Dad dying of prostate cancer

my dad has had prostate cancer for about 15 years. He is 78 years old. Last week he was admitted to hospital and we were told the devastating  news that he now has kidney failure and the cancer was to aggressive for any further treatment, He is coming home this week and will be having palliative care to help. I knew this was coming sooner rather than later  but I just feel absolutely devastated and keep breaking down and just can’t get my head around it all. My dad was a very very active man up until about 5 months ago  and i feel my heart is breaking watching him  deteriorate. I am trying to be strong for my mum but it’s so hard. Any one else in a similar situation who can offer advice ? x

 

24 May 2019.....Just wanted to thank people for replying to my post, Sadly my darling dad passed away Saturday evening ..........

  • Hi there ..

    So sorry your going through this heartbraking time at the moment... it's so hard knowing someone we love is terminal .. l think your grieving even now .. 
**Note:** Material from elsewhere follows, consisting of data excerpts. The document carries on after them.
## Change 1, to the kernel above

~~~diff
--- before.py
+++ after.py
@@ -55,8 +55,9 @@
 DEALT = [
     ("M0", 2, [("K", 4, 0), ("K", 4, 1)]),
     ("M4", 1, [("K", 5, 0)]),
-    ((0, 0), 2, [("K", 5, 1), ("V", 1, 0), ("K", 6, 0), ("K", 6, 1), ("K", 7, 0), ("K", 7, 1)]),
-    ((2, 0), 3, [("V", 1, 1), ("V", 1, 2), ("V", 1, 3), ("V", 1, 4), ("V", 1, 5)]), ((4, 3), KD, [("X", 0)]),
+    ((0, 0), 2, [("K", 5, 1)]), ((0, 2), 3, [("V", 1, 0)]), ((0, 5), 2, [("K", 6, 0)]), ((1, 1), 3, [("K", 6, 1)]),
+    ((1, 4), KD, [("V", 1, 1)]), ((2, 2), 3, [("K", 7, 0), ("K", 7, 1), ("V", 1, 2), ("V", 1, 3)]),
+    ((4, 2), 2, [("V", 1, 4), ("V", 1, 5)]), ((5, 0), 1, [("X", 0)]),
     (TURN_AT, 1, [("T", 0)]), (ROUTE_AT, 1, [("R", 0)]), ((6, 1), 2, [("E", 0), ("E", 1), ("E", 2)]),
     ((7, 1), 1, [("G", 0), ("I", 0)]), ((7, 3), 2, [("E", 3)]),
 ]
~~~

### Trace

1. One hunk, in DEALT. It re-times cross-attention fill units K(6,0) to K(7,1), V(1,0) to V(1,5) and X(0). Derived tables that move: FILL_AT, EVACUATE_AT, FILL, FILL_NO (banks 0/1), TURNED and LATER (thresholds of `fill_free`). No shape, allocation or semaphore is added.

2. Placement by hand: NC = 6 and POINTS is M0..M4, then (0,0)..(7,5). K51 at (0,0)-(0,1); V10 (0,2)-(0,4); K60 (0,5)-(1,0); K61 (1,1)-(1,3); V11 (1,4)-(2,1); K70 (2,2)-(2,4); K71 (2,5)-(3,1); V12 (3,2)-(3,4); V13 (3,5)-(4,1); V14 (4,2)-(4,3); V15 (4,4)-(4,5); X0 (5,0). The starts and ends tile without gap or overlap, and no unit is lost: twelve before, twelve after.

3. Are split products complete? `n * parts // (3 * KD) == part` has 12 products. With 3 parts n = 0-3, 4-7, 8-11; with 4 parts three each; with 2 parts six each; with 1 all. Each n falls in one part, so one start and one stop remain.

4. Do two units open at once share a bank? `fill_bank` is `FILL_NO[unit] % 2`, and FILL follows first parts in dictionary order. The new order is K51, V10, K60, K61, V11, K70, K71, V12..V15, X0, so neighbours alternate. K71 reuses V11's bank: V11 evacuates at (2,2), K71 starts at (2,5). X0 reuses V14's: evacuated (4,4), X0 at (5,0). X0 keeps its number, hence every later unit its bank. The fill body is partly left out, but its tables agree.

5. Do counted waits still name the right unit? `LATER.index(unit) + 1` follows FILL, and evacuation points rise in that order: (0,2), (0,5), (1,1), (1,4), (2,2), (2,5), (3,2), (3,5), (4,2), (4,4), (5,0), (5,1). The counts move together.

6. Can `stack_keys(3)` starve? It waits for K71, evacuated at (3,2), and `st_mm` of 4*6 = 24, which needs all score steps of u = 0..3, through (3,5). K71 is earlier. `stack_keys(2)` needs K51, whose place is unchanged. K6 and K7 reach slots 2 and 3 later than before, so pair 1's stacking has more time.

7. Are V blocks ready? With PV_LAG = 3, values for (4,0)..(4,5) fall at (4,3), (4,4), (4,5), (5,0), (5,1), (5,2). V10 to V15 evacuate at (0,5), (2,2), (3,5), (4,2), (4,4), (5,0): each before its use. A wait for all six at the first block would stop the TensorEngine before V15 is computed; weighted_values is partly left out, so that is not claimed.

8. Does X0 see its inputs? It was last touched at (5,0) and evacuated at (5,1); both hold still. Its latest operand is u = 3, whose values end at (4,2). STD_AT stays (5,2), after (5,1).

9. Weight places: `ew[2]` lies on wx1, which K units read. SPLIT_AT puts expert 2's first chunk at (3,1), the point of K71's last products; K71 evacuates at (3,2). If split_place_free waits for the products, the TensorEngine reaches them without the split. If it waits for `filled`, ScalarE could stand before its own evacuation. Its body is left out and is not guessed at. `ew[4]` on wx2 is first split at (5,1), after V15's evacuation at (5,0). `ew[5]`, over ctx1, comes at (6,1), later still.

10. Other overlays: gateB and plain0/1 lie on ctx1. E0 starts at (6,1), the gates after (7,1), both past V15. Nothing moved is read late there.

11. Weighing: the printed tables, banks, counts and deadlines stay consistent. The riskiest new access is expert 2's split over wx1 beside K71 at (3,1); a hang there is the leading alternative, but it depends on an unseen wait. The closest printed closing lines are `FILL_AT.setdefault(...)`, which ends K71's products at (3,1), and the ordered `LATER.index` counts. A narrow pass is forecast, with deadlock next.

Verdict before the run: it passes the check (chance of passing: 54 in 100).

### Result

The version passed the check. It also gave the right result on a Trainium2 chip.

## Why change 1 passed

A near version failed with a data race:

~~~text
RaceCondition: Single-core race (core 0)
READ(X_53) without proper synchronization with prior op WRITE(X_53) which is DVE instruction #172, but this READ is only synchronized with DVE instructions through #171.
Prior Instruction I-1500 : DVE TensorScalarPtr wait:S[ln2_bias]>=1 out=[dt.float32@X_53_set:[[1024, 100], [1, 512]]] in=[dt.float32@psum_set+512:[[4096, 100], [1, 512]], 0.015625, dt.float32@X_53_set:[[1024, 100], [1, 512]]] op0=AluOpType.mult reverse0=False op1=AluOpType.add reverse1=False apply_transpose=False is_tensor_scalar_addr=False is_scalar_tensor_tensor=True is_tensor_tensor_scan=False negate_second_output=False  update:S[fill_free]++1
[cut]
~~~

    My mum went suddenly one Monday morning calling me to discuss comming up mine the next day .. the last thing she said was "see ya tomorrow,  love" well at 5.20 that afternoon she had a massive heart attack and had no chance to even say those things like I was so proud to be her daughter... or one more hug .. or one more "I love you" ... I'd give anything for just one hour with her ..

    You have your dad here right now .. make every moment count ... say all what's in your heart .. share tears and hugs .. and leave nothing unsaid .. having someone there to hold our hand on this last journey,   means more then you'll ever know ... you've been blessed to have him for so long .. although it's never long enough .. l lost both my amazing mum and dad in my 30s ... so l remember all to well the heartache ..  but don't try to be strong as your mum is probly trying to be strong for you too .. when you both need to come together and then you'll all hold each other through this ... 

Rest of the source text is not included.